**The task**
Restate the records underneath, keeping each one exactly the same.

**Given records**
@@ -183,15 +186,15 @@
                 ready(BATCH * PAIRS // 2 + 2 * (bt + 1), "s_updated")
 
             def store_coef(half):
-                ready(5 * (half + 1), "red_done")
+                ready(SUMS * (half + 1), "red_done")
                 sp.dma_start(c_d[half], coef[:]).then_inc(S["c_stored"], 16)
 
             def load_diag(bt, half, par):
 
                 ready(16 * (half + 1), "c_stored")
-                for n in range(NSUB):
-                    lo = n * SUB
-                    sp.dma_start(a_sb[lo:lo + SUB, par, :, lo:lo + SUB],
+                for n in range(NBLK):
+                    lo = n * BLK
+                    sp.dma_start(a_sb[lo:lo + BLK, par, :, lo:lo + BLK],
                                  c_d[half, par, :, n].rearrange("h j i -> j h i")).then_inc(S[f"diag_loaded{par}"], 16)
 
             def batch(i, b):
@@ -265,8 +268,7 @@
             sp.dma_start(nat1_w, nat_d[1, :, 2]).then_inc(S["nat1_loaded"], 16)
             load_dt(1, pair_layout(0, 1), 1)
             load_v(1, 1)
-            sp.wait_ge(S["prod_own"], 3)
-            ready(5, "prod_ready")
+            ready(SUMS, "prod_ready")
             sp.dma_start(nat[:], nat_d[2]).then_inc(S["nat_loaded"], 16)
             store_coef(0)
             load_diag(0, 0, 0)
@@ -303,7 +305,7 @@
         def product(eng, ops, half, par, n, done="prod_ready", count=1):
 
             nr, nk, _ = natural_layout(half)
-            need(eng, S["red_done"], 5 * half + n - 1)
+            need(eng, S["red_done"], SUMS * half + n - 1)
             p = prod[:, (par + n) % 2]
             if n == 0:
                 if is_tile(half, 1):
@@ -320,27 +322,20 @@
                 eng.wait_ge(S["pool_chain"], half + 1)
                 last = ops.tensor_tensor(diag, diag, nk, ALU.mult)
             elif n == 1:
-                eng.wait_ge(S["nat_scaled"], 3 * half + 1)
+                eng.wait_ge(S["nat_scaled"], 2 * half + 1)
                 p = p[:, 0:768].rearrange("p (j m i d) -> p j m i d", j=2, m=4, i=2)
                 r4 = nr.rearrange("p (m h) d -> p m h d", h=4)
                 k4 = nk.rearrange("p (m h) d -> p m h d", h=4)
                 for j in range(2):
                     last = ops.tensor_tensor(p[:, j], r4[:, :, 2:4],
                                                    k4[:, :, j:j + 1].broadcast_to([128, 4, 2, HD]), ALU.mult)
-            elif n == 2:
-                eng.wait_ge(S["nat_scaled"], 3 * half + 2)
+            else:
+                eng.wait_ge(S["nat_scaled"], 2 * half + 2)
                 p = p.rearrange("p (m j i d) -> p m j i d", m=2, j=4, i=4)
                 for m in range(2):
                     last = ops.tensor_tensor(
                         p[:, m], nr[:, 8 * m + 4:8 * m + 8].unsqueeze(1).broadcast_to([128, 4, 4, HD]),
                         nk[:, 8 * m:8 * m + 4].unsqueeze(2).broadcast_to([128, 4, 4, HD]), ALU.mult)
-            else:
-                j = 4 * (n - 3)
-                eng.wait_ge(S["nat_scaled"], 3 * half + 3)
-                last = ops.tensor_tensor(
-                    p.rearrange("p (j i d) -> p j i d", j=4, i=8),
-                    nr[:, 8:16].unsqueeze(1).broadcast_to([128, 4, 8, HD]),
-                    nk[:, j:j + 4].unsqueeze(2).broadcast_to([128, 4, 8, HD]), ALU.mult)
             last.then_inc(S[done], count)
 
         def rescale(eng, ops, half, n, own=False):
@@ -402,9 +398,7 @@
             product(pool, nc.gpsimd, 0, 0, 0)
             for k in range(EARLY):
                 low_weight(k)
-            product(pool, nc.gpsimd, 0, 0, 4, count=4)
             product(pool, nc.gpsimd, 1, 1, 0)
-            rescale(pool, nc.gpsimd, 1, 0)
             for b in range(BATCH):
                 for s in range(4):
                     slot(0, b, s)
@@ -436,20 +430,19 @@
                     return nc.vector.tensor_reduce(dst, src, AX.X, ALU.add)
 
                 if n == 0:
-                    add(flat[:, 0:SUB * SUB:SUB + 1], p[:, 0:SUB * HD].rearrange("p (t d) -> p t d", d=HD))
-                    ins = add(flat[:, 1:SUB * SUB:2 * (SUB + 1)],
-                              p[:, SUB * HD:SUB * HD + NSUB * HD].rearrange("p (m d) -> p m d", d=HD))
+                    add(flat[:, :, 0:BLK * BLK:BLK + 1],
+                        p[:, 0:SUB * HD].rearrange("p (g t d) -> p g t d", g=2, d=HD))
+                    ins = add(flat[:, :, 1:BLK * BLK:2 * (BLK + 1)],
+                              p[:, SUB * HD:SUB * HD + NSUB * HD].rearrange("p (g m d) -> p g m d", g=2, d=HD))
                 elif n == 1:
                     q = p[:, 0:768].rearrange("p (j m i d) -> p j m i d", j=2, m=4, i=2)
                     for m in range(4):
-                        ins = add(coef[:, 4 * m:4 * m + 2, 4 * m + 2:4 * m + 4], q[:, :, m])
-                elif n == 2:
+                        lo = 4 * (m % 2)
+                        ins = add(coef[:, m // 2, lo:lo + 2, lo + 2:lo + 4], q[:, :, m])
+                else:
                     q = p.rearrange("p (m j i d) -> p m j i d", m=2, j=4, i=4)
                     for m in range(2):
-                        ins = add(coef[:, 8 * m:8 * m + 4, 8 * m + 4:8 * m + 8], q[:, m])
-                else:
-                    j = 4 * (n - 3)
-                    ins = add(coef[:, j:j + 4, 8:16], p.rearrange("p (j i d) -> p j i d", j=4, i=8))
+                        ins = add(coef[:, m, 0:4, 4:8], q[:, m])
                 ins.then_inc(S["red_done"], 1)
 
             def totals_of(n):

**Solved problem**
@@ -183,15 +186,15 @@
                 ready(BATCH * PAIRS // 2 + 2 * (bt + 1), "s_updated")
 
             def store_coef(half):
-                ready(5 * (half + 1), "red_done")
+                ready(SUMS * (half + 1), "red_done")
                 sp.dma_start(c_d[half], coef[:]).then_inc(S["c_stored"], 16)
 
             def load_diag(bt, half, par):
 
                 ready(16 * (half + 1), "c_stored")
-                for n in range(NSUB):
-                    lo = n * SUB
-                    sp.dma_start(a_sb[lo:lo + SUB, par, :, lo:lo + SUB],
+                for n in range(NBLK):
+                    lo = n * BLK
+                    sp.dma_start(a_sb[lo:lo + BLK, par, :, lo:lo + BLK],
                                  c_d[half, par, :, n].rearrange("h j i -> j h i")).then_inc(S[f"diag_loaded{par}"], 16)
 
             def batch(i, b):
@@ -265,8 +268,7 @@
             sp.dma_start(nat1_w, nat_d[1, :, 2]).then_inc(S["nat1_loaded"], 16)
             load_dt(1, pair_layout(0, 1), 1)
             load_v(1, 1)
-            sp.wait_ge(S["prod_own"], 3)
-            ready(5, "prod_ready")
+            ready(SUMS, "prod_ready")
             sp.dma_start(nat[:], nat_d[2]).then_inc(S["nat_loaded"], 16)
             store_coef(0)
             load_diag(0, 0, 0)
@@ -303,7 +305,7 @@
         def product(eng, ops, half, par, n, done="prod_ready", count=1):
 
             nr, nk, _ = natural_layout(half)
-            need(eng, S["red_done"], 5 * half + n - 1)
+            need(eng, S["red_done"], SUMS * half + n - 1)
             p = prod[:, (par + n) % 2]
             if n == 0:
                 if is_tile(half, 1):
@@ -320,27 +322,20 @@
                 eng.wait_ge(S["pool_chain"], half + 1)
                 last = ops.tensor_tensor(diag, diag, nk, ALU.mult)
             elif n == 1:
-                eng.wait_ge(S["nat_scaled"], 3 * half + 1)
+                eng.wait_ge(S["nat_scaled"], 2 * half + 1)
                 p = p[:, 0:768].rearrange("p (j m i d) -> p j m i d", j=2, m=4, i=2)
                 r4 = nr.rearrange("p (m h) d -> p m h d", h=4)
                 k4 = nk.rearrange("p (m h) d -> p m h d", h=4)
                 for j in range(2):
                     last = ops.tensor_tensor(p[:, j], r4[:, :, 2:4],
                                                    k4[:, :, j:j + 1].broadcast_to([128, 4, 2, HD]), ALU.mult)
-            elif n == 2:
-                eng.wait_ge(S["nat_scaled"], 3 * half + 2)
+            else:
+                eng.wait_ge(S["nat_scaled"], 2 * half + 2)
                 p = p.rearrange("p (m j i d) -> p m j i d", m=2, j=4, i=4)
                 for m in range(2):
                     last = ops.tensor_tensor(
                         p[:, m], nr[:, 8 * m + 4:8 * m + 8].unsqueeze(1).broadcast_to([128, 4, 4, HD]),
                         nk[:, 8 * m:8 * m + 4].unsqueeze(2).broadcast_to([128, 4, 4, HD]), ALU.mult)
-            else:
-                j = 4 * (n - 3)
-                eng.wait_ge(S["nat_scaled"], 3 * half + 3)
-                last = ops.tensor_tensor(
-                    p.rearrange("p (j i d) -> p j i d", j=4, i=8),
-                    nr[:, 8:16].unsqueeze(1).broadcast_to([128, 4, 8, HD]),
-                    nk[:, j:j + 4].unsqueeze(2).broadcast_to([128, 4, 8, HD]), ALU.mult)
             last.then_inc(S[done], count)
 
         def rescale(eng, ops, half, n, own=False):
@@ -402,9 +398,7 @@
             product(pool, nc.gpsimd, 0, 0, 0)
             for k in range(EARLY):
                 low_weight(k)
-            product(pool, nc.gpsimd, 0, 0, 4, count=4)
             product(pool, nc.gpsimd, 1, 1, 0)
-            rescale(pool, nc.gpsimd, 1, 0)
             for b in range(BATCH):
                 for s in range(4):
                     slot(0, b, s)
@@ -436,20 +430,19 @@
                     return nc.vector.tensor_reduce(dst, src, AX.X, ALU.add)
 
                 if n == 0:
-                    add(flat[:, 0:SUB * SUB:SUB + 1], p[:, 0:SUB * HD].rearrange("p (t d) -> p t d", d=HD))
-                    ins = add(flat[:, 1:SUB * SUB:2 * (SUB + 1)],
-                              p[:, SUB * HD:SUB * HD + NSUB * HD].rearrange("p (m d) -> p m d", d=HD))
+                    add(flat[:, :, 0:BLK * BLK:BLK + 1],
+                        p[:, 0:SUB * HD].rearrange("p (g t d) -> p g t d", g=2, d=HD))
+                    ins = add(flat[:, :, 1:BLK * BLK:2 * (BLK + 1)],
+                              p[:, SUB * HD:SUB * HD + NSUB * HD].rearrange("p (g m d) -> p g m d", g=2, d=HD))
                 elif n == 1:
                     q = p[:, 0:768].rearrange("p (j m i d) -> p j m i d", j=2, m=4, i=2)
                     for m in range(4):
-                        ins = add(coef[:, 4 * m:4 * m + 2, 4 * m + 2:4 * m + 4], q[:, :, m])
-                elif n == 2:
+                        lo = 4 * (m % 2)
+                        ins = add(coef[:, m // 2, lo:lo + 2, lo + 2:lo + 4], q[:, :, m])
+                else:
                     q = p.rearrange("p (m j i d) -> p m j i d", m=2, j=4, i=4)
                     for m in range(2):
-                        ins = add(coef[:, 8 * m:8 * m + 4, 8 * m + 4:8 * m + 8], q[:, m])
-                else:
-                    j = 4 * (n - 3)
-                    ins = add(coef[:, j:j + 4, 8:16], p.rearrange("p (j i d) -> p j i d", j=4, i=8))
+                        ins = add(coef[:, m, 0:4, 4:8], q[:, m])
                 ins.then_inc(S["red_done"], 1)
 
             def totals_of(n):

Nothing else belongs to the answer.